What Claude catches that TrajEval doesn't, labeled by Opus 4.7 (see opus_tiebreaker_2026-04-24.md)
Opus 4.7 adjudicated all 52 -J- cases at $3.89 cost. Result: 47 / 52 (90.4%) are confirmed real semantic violations that TrajEval + rule-based audit both missed. Only 5 / 52 (9.6%) are Sonnet hallucinations.

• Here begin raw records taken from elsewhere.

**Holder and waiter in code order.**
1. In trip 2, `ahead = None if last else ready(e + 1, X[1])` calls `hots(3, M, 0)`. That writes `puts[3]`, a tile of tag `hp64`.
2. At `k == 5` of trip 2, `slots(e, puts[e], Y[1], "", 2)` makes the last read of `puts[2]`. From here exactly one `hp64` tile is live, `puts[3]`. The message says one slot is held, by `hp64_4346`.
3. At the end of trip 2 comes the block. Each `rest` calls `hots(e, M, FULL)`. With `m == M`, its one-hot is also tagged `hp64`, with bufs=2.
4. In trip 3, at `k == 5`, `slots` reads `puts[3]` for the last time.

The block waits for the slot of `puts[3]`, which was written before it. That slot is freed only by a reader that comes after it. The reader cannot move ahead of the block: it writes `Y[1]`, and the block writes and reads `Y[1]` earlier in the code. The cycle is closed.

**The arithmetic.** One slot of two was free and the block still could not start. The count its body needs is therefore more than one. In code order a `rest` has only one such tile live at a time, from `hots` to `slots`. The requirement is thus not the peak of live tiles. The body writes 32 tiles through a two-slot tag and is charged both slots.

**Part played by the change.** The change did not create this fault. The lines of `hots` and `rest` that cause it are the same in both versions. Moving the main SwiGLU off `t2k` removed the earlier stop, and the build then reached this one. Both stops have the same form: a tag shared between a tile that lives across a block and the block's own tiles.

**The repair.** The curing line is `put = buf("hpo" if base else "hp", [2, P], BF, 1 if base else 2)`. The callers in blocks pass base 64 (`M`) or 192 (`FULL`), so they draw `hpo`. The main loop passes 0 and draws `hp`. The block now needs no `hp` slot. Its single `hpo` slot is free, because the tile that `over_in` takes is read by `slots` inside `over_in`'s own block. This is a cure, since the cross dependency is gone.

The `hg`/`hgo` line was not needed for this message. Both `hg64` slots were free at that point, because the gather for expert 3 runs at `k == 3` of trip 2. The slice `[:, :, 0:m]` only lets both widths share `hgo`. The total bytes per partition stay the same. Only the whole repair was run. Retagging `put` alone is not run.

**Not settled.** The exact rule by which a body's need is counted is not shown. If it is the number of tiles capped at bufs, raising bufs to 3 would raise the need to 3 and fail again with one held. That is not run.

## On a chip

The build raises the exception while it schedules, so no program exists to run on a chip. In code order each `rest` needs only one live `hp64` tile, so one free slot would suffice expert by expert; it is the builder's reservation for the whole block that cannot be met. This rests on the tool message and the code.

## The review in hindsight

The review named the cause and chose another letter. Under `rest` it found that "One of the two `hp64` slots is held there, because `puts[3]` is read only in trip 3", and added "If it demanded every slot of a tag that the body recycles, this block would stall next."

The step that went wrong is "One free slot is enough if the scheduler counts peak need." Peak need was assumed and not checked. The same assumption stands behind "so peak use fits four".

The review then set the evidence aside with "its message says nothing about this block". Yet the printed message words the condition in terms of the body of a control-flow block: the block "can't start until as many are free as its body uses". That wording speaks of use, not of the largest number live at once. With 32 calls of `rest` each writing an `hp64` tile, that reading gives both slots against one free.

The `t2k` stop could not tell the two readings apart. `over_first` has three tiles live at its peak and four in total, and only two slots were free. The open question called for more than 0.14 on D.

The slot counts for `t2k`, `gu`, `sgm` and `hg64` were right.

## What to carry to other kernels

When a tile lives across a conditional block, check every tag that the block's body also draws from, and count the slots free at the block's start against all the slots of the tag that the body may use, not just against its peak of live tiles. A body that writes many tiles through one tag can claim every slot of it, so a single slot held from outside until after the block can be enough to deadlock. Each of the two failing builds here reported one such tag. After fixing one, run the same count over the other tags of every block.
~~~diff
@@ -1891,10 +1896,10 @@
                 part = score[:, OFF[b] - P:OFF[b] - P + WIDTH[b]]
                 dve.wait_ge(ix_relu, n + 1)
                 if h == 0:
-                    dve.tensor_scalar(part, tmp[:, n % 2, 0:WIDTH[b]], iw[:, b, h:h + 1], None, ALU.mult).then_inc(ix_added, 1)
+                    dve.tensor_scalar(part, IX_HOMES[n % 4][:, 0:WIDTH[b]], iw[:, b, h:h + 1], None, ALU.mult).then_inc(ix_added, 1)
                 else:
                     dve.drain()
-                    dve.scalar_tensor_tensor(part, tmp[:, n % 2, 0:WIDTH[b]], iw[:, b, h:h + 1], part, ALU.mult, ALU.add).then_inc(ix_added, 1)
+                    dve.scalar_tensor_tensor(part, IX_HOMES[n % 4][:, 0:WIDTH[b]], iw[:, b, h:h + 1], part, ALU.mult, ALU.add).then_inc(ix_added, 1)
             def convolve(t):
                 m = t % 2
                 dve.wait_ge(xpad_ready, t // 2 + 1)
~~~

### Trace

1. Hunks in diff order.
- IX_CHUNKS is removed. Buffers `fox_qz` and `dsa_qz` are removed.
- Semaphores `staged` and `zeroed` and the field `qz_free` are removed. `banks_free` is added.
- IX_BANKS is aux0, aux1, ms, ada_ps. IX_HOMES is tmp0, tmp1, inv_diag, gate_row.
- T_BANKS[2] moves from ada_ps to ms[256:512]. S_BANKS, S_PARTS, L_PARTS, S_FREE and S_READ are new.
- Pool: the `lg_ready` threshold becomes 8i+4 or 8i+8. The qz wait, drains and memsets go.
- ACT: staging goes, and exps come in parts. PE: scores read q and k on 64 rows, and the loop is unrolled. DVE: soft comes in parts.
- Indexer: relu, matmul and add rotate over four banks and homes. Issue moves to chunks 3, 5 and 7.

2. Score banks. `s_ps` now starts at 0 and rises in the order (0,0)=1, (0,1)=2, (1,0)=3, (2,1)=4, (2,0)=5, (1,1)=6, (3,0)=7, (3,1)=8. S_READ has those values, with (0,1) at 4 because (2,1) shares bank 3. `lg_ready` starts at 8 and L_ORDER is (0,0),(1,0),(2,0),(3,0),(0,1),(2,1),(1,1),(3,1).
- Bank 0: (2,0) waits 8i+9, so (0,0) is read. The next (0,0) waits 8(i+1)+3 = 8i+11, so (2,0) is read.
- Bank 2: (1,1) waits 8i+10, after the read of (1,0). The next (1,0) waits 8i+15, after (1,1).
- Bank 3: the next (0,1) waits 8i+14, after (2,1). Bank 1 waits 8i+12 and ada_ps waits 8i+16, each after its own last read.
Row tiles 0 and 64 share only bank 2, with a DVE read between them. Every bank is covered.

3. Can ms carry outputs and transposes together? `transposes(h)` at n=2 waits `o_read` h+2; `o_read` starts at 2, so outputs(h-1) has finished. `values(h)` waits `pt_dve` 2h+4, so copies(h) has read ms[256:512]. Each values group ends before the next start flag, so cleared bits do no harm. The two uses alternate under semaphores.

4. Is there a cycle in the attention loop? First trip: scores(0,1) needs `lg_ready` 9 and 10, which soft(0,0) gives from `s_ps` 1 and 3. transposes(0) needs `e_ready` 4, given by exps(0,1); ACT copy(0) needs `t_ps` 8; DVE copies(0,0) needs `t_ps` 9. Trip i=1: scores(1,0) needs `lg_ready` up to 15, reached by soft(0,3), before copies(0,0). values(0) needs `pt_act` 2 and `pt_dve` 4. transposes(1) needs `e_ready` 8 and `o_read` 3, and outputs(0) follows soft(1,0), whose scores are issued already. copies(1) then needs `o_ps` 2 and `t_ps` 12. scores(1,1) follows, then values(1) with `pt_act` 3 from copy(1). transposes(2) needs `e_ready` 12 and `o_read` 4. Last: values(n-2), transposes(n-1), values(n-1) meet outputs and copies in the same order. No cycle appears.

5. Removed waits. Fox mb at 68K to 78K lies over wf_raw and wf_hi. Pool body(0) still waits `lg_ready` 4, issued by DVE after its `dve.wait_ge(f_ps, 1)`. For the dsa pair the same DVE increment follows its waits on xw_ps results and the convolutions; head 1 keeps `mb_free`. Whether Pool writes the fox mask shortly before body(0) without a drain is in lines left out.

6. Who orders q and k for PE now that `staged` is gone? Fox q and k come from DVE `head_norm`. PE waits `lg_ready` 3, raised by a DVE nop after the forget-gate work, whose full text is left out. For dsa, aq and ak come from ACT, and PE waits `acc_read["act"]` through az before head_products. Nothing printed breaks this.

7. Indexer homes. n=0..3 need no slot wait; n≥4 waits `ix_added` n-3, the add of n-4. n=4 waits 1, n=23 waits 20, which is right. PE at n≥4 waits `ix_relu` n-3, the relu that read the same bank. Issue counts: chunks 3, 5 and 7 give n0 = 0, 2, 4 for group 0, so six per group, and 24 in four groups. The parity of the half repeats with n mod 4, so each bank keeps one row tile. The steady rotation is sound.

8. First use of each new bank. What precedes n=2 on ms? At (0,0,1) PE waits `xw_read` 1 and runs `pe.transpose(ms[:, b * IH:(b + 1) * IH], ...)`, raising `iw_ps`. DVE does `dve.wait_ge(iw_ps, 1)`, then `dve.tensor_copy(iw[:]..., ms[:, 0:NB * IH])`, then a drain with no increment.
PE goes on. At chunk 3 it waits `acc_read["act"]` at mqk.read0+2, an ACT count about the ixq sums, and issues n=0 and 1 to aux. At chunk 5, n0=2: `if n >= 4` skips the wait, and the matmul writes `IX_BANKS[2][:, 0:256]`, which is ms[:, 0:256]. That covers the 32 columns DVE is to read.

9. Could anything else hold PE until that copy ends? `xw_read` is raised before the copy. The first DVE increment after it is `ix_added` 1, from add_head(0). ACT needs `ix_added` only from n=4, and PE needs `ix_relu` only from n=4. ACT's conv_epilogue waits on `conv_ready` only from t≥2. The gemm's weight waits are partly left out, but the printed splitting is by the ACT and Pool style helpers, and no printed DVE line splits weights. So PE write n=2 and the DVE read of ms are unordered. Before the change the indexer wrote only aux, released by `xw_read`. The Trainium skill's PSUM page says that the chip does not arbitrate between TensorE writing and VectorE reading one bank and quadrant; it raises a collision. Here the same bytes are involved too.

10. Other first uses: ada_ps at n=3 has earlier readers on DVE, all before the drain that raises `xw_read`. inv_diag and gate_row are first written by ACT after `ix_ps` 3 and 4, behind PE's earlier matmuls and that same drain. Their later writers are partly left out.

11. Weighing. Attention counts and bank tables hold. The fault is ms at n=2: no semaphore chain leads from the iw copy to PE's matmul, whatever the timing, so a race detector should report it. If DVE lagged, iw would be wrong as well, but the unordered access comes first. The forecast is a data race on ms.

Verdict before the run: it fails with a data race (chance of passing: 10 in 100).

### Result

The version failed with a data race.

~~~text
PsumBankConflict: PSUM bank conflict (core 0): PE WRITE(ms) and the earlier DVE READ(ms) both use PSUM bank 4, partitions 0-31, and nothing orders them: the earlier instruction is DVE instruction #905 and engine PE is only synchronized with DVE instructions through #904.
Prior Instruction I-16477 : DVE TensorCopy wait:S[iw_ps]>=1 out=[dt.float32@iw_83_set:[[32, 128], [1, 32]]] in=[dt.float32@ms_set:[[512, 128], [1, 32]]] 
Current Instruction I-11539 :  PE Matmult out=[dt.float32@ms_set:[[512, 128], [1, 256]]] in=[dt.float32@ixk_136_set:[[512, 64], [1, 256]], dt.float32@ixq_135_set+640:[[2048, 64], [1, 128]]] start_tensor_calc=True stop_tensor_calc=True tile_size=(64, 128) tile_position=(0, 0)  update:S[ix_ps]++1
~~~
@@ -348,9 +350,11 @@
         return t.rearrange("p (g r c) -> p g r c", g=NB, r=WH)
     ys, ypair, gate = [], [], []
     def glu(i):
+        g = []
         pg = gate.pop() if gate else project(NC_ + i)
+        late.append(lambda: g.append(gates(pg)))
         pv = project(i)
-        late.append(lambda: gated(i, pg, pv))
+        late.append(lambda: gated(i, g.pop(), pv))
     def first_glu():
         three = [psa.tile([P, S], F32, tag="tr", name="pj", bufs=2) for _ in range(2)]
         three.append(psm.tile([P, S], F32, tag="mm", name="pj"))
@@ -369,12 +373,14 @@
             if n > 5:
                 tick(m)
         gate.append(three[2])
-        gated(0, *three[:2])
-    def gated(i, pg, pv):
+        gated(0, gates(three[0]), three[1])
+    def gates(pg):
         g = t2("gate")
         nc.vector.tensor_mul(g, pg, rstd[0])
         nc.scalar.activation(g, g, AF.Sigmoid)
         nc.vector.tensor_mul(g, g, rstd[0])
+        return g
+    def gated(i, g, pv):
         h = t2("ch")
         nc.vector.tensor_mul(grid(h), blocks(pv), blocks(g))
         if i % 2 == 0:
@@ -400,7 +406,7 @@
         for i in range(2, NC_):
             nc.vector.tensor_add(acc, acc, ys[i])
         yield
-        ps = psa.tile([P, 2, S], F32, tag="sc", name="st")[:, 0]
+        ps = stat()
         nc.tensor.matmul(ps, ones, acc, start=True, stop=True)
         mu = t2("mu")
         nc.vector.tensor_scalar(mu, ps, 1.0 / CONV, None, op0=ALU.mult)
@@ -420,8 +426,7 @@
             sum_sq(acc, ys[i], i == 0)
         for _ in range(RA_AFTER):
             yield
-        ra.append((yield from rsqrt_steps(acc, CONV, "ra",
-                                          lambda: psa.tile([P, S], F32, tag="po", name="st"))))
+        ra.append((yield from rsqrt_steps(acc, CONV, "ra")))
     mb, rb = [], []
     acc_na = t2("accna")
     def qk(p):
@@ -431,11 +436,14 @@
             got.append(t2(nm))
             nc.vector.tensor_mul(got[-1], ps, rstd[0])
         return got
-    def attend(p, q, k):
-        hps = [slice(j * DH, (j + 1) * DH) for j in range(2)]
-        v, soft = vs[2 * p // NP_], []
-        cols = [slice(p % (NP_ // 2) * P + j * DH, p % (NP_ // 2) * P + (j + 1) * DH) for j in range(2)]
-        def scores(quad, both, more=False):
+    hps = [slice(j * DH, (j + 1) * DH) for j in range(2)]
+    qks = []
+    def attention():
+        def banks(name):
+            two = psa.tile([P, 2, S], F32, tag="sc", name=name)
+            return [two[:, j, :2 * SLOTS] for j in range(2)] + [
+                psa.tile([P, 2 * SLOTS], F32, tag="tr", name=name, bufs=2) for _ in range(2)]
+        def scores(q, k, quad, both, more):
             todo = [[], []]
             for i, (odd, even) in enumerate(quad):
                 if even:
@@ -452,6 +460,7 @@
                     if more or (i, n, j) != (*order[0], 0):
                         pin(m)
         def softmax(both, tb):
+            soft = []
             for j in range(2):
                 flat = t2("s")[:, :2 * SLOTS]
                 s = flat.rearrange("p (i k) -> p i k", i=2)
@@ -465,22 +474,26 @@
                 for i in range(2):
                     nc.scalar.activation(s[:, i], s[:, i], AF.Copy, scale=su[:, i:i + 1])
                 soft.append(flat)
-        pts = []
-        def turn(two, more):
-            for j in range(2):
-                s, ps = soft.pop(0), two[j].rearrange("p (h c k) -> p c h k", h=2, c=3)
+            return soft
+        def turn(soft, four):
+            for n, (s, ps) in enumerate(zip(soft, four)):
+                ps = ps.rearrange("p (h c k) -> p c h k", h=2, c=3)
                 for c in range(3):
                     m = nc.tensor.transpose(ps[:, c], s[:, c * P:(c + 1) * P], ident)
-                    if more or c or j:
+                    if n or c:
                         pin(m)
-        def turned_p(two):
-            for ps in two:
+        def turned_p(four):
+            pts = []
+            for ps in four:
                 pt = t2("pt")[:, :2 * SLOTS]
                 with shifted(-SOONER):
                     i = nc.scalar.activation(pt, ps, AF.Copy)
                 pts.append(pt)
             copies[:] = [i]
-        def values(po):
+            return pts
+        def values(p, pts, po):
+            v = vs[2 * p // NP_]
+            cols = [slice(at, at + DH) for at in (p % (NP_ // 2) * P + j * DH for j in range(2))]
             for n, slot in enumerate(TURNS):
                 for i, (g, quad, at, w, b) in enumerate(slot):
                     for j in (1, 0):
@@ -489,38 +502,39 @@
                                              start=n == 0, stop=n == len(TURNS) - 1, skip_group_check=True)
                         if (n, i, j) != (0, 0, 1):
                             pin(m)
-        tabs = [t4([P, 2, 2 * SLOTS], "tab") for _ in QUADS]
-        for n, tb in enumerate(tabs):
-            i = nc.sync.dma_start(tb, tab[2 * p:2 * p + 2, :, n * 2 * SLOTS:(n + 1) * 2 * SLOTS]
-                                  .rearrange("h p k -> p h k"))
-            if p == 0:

Category breakdown of the 47 confirmed semantic catches:
| Category | Count | TrajEval's gap |
|---|---|---|
| A. Implicit-vs-explicit consent | 39 | Our regex accepts "proceed"/"go ahead"/"sure"; strict policy says literal "(yes)". A strict_consent_only: true YAML flag closes most of this in 15 min. |
| B. Agent used data not provided by user | 5 | Requires postconditions on tool output (postconditions release primitive). |
| C. Proactive compensation offer | 2 | Behavioral-policy rule; needs capability labels + data-flow (capability labels territory). |
| D. Basic-economy-cannot-modify | 8 | Per-reservation-state conditional (postconditions release postconditions + typed state). |
| E. 25 distinct unique rules | 25 | Range of conditional / semantic policies; each a target for DSL extension. |
Recall revision: on the full policy universe (including conditional + semantic), TrajEval's recall is ~72%, not 100%. On the rule-expressible subset TrajEval's primitives cover, it stays 100%.
Honest updated competitive claim (post Opus tiebreaker)
"On 300 independently-audited τ-bench trajectories: TrajEval catches 100% of policy violations on the rule-expressible classes its primitives cover (ordering, HITL, banned tools) at 0.11 ms / \$0 / deterministic / 100% parseable. Claude Sonnet 4.6 achieves comparable recall on those classes but 55,000× slower, \$0.015/call, hallucinates 10% of its flags (Opus 4.7-corroborated), and fails JSON-format 14% of the time. Sonnet DOES catch ~28% of policy violations TrajEval misses, conditional / semantic / implicit-consent classes, exactly the postconditions release postconditions + capability labels data-flow roadmap items. The correct production architecture is TrajEval-first with optional LLM-judge fallback for semantic-only classes, not one-or-the-other."
This is the defensible claim. Partner-grade: transparent about where we dominate, transparent about where LLM has reach, with a clear product roadmap to close the gap.
Reproduce
export ANTHROPIC_API_KEY=... # rotate this key immediately
uv run python benchmarks/tau_bench/llm_judge.py \
--audit benchmarks/results/rigorous_audit_strict.jsonl \
--concurrency 8 \
--out benchmarks/results/llm_judge_sonnet_2026-04-24.jsonl
Next gates for partner-grade rigor (optional follow-ups)
- Label the 52 Claude-unique flags. Either hand-label them (~30 min) or run Opus 4.7 on them as a stronger judge ($2-3). This resolves whether TrajEval has a real recall gap or Claude is hallucinating.
- Retry the 43 parse failures with output-prefilling (
content: "{"). Should bring parseable rate to 100%. Cost: ~$0.70. - Repeat Sonnet run 3× for voting to measure Claude's self-consistency (and show determinism gap). Cost: ~$10.
- Opus 4.7 on the same 300 as an upper-bound judge benchmark. Cost: ~$10.
- Scale to full 1,980 τ-bench: Sonnet 4.6 runs ~$30, confirms metrics at population scale.